Wednesday, December 31, 2014

12-31-14 New Years Eve 2014



12/31/14- New Year’s Eve 2014
On this day of reflection we all take time to look back at the year that is coming to a close. Some look back with fondness, some with regret, others with great joy and excitement and others with many different feelings that they just can’t put into words.

As for me…..I look back at what I can only say was once again “a roller coaster”. There are so many days that I think and feel like we are just fine and yet there are times that our hearts just melt into a jumble of pain and the tears flow like a river.
2014 brought many good times and have given me many moments of joy and pride.
We celebrated our Gianna graduating high school and then starting on her journey in college. Both of these special moments brought tears of joy and great sadness at the same time. Carmen should have been here to see his firstborn reach a goal that he helped her obtain by always patiently helping her with homework or projects. Arguing with teachers whom he thought were not doing a good enough job of helping her along and reminding her to always do her best. He should have been here to see his dream of making sure that after graduation she continued her education and followed her dreams to find an occupation that would not be work but a passion that her heart could enjoy.
We also celebrated our Toni “baby” becoming a teenager !! A day that my strong man feared- he always said she was so much like him that he “dreaded” the time when she would hit those teen years and all the worry that would follow. But although Toni has always been a “little Carmen” she also has her own personality and I know in my heart that these two were both so much alike yet so very different.  I fondly keep in my heart seeing  his daddy pride shining thru.

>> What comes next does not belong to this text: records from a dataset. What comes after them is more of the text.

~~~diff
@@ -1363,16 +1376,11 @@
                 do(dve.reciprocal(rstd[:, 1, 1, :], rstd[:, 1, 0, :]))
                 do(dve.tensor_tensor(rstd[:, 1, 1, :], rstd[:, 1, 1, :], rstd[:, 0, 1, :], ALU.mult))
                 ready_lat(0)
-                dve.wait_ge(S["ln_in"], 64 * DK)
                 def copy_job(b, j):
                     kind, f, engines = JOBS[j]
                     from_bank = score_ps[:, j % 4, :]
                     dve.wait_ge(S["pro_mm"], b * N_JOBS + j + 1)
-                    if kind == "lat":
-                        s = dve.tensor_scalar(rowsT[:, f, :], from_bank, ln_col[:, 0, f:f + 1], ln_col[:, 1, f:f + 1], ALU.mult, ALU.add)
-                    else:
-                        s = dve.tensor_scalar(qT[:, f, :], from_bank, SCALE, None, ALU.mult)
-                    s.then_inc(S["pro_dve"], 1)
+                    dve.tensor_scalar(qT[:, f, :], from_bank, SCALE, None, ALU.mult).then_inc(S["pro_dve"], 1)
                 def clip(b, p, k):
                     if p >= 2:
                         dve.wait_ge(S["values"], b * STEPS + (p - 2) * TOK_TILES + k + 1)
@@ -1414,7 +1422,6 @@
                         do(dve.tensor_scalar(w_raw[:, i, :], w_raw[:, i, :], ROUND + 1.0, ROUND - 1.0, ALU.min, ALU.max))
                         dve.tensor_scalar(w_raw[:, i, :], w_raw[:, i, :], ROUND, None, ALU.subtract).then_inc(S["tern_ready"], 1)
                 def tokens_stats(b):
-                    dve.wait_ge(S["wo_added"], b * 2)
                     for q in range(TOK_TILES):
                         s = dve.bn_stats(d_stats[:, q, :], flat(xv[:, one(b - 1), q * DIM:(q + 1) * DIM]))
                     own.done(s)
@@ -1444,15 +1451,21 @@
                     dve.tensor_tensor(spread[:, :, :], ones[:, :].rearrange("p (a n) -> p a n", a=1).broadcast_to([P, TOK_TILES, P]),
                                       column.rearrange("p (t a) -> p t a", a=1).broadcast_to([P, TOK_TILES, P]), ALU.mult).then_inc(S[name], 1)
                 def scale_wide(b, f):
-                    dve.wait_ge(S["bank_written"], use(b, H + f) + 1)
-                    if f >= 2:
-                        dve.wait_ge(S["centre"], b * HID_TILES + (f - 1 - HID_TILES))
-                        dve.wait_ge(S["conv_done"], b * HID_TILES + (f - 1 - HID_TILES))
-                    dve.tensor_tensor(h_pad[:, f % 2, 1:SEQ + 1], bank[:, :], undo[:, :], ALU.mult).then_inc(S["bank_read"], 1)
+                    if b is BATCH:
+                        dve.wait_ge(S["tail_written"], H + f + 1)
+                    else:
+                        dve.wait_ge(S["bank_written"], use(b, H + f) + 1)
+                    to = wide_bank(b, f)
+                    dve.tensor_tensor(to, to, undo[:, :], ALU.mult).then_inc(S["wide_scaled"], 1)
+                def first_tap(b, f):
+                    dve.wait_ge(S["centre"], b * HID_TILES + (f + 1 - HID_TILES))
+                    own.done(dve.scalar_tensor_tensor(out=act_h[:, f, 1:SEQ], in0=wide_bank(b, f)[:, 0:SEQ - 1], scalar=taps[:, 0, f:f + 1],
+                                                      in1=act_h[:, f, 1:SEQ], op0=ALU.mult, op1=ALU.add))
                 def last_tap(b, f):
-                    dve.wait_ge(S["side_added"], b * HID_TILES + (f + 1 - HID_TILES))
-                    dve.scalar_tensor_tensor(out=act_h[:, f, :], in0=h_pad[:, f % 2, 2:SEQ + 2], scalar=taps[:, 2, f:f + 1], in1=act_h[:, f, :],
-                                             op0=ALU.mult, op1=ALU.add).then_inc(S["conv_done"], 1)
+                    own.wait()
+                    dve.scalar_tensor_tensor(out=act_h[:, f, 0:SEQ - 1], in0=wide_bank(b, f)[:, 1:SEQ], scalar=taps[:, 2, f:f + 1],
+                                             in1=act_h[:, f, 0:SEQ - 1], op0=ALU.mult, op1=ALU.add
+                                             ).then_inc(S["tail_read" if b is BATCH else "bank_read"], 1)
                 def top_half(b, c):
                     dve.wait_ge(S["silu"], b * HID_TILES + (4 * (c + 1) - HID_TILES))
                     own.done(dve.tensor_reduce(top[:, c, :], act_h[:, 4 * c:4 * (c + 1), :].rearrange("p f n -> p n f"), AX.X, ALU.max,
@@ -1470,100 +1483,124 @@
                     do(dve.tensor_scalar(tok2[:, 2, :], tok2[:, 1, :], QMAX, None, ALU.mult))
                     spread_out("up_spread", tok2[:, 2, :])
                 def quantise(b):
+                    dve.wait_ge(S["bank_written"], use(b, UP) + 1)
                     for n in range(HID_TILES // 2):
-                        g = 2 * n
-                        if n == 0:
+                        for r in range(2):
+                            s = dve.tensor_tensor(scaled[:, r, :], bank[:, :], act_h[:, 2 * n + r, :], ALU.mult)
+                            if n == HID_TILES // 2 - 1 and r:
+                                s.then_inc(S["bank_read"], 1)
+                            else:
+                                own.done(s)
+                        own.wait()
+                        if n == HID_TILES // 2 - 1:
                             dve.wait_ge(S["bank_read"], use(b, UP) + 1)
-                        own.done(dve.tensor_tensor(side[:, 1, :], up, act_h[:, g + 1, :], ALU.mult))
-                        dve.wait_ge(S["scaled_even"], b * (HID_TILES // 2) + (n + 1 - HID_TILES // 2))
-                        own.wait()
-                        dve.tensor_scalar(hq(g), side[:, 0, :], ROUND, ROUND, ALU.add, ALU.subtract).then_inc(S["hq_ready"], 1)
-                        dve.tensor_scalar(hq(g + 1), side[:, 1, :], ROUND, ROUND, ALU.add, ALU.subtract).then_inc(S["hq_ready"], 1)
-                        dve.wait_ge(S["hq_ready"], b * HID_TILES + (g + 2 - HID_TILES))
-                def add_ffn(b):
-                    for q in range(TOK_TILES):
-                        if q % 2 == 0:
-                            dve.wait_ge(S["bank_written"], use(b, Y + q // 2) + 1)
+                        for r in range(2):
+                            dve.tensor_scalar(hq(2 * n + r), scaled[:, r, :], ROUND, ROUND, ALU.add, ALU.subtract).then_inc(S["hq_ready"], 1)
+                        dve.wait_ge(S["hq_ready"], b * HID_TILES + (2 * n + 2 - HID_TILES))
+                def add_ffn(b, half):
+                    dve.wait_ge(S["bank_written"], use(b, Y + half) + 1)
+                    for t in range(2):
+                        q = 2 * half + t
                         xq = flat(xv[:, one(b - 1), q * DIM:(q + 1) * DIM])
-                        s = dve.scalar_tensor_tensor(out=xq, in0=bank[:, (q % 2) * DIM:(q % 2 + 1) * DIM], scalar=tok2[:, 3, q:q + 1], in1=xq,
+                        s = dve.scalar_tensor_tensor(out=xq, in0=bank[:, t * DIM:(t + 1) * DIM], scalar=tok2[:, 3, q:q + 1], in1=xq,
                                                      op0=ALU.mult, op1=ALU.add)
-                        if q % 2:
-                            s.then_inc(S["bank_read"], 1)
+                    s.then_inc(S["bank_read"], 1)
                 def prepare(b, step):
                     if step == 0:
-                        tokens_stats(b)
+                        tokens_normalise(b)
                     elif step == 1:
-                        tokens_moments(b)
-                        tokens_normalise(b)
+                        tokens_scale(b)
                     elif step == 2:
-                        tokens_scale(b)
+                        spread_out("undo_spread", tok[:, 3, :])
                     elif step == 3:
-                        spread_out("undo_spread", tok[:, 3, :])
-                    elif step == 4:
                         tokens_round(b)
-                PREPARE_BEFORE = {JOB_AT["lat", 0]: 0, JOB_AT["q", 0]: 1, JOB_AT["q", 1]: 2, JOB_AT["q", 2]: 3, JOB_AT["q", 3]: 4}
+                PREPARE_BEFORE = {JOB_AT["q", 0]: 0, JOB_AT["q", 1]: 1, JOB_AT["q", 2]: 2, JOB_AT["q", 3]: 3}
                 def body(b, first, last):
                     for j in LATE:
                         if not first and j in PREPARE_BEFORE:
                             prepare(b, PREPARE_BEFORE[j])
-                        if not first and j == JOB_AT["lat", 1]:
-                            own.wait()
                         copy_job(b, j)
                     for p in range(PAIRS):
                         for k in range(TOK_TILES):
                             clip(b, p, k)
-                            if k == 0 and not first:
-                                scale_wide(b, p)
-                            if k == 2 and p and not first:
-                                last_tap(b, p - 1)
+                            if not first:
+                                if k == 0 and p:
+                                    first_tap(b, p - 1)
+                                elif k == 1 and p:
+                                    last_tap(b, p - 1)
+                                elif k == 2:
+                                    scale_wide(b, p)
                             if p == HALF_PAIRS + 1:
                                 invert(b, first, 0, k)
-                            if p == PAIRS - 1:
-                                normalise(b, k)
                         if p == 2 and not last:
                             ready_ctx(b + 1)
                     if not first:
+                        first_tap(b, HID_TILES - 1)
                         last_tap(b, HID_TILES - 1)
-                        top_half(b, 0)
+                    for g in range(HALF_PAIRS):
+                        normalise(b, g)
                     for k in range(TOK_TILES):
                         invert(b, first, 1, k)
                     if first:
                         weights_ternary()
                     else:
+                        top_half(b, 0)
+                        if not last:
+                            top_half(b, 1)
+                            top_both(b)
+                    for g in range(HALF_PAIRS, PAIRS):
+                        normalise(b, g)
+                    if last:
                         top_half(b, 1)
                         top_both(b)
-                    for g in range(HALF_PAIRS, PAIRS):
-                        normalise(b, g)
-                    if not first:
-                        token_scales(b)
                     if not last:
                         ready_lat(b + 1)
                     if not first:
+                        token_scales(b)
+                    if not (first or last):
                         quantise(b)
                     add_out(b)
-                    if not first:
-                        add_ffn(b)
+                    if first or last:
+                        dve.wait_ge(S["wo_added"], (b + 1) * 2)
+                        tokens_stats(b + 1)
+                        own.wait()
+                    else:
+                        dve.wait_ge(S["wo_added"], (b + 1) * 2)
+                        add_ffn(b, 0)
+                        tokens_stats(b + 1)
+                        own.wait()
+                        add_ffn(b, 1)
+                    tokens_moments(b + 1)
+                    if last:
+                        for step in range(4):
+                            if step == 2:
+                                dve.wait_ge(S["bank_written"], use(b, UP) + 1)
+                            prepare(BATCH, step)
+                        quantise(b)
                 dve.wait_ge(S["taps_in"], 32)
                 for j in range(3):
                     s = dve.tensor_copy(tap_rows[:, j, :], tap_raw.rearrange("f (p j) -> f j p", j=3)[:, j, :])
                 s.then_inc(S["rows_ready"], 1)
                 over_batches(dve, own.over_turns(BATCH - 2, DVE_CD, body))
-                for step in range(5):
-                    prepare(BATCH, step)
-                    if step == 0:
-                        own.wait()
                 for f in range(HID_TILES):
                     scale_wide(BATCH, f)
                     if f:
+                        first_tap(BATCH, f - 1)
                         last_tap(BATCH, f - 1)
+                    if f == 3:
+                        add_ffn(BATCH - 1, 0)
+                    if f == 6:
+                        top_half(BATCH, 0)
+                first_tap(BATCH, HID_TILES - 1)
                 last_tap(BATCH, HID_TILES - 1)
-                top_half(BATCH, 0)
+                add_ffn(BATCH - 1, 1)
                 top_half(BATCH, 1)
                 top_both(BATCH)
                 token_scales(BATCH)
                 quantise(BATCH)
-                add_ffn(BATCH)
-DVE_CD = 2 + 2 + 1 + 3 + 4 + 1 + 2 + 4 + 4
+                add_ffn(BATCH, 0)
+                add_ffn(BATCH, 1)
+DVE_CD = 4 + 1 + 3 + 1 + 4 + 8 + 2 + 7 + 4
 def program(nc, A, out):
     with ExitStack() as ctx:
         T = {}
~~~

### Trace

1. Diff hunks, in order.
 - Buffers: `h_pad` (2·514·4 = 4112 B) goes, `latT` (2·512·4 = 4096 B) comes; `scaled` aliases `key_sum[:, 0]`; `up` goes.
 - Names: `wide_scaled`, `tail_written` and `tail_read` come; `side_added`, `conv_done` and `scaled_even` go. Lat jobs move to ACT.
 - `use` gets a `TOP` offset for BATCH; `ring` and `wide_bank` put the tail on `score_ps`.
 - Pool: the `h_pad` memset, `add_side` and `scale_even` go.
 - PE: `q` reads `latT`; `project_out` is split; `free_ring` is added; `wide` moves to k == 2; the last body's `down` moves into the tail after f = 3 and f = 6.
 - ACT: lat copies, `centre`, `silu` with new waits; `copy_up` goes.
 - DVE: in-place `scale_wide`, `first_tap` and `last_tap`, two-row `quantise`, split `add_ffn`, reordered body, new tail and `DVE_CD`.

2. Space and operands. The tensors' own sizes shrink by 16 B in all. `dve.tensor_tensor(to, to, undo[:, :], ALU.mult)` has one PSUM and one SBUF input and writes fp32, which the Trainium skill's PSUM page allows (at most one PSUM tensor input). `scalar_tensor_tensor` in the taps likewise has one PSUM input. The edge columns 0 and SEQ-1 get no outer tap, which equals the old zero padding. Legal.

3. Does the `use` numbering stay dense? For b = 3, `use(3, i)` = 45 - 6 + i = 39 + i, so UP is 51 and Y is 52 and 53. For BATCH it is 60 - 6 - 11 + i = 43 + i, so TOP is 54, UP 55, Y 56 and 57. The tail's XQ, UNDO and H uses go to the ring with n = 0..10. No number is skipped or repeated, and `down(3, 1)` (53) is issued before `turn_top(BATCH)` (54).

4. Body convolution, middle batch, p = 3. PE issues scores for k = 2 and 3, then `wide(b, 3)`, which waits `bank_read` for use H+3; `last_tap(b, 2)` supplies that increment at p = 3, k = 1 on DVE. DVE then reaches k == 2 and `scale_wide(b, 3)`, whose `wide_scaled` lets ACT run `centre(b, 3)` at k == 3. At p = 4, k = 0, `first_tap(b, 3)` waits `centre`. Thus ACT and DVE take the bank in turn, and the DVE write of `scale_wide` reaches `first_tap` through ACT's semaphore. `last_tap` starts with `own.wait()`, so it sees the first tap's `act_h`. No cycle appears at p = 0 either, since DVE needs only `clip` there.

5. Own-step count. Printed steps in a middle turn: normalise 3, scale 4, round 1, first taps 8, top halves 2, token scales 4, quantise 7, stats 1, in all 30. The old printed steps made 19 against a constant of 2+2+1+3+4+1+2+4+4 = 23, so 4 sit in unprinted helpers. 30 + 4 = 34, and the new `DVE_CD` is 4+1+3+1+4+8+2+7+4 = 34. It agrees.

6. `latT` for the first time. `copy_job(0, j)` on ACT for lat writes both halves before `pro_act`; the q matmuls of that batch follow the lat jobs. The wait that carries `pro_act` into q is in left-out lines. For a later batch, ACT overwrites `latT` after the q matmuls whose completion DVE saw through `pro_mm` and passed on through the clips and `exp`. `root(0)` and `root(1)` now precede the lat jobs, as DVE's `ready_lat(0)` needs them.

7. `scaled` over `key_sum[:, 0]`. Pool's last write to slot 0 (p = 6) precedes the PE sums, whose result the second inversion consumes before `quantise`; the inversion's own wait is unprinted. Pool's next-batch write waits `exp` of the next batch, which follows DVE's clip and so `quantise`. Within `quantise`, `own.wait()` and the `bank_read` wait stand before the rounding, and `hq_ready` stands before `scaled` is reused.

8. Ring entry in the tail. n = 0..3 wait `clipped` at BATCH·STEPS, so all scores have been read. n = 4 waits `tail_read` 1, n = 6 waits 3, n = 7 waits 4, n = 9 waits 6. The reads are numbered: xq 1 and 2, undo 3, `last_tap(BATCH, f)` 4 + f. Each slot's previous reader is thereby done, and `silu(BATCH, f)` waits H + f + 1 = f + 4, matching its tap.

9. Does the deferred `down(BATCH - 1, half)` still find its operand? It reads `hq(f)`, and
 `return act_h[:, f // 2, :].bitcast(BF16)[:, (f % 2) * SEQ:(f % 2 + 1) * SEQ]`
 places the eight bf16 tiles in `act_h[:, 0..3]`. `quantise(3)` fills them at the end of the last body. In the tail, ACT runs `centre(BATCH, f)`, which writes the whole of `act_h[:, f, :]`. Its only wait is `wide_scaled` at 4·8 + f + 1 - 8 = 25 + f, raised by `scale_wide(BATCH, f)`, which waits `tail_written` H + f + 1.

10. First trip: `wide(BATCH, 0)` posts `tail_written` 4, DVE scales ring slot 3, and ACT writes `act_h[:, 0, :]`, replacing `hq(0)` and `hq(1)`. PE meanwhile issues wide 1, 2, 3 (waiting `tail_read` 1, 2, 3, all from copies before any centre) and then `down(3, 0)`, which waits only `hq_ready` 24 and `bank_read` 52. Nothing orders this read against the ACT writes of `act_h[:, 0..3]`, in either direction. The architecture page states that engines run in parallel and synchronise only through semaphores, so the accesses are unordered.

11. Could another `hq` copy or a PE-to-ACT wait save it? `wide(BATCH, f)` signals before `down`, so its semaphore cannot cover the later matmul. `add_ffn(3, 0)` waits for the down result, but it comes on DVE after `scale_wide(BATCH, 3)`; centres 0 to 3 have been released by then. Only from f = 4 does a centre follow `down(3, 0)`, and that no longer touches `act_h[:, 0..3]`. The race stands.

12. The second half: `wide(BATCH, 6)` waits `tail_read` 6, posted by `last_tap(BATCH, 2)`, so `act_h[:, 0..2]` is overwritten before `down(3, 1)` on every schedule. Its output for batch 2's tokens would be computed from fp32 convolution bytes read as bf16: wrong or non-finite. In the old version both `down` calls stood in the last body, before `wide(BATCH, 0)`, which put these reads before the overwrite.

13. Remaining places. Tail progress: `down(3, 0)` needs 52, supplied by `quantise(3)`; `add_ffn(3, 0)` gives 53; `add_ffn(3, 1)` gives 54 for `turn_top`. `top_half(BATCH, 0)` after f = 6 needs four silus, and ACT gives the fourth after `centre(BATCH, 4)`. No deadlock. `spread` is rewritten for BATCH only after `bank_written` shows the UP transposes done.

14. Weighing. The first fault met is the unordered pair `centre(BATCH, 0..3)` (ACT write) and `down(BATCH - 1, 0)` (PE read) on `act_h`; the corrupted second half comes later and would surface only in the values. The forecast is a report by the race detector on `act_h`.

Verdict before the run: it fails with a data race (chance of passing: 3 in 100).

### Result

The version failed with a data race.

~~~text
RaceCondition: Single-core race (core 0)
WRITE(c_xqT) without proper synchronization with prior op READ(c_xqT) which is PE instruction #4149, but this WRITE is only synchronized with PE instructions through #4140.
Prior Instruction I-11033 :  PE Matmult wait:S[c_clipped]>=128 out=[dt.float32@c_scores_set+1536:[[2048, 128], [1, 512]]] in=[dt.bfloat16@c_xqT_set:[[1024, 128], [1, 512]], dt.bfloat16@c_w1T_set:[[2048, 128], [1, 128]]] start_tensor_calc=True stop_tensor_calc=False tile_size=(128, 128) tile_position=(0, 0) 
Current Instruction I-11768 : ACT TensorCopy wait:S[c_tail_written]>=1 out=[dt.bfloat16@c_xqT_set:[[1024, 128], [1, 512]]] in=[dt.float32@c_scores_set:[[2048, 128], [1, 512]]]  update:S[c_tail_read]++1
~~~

He loved her excitement at doing anything he was doing but especially anything related to hunting, fishing or archery & her love for nature and the outdoors !!
These two girls are growing & maturing into such beautiful young women- both inside and out. Their caring, compassionate, gentle souls and hearts continually and constantly amaze me and bring my heart just a sense of joy and pride. I know that as Carmen looks down at us- he must light up heaven with his excitement at these two precious gifts.

This year also brought sadness once again to our family as we suffered another loss when Carmen’s sister, Maria passed away in October.  As a family we try to stay connected but as a lot of families know firsthand-losing so many pieces of the family puzzle makes it hard to see the big picture and to keep the family traditions going.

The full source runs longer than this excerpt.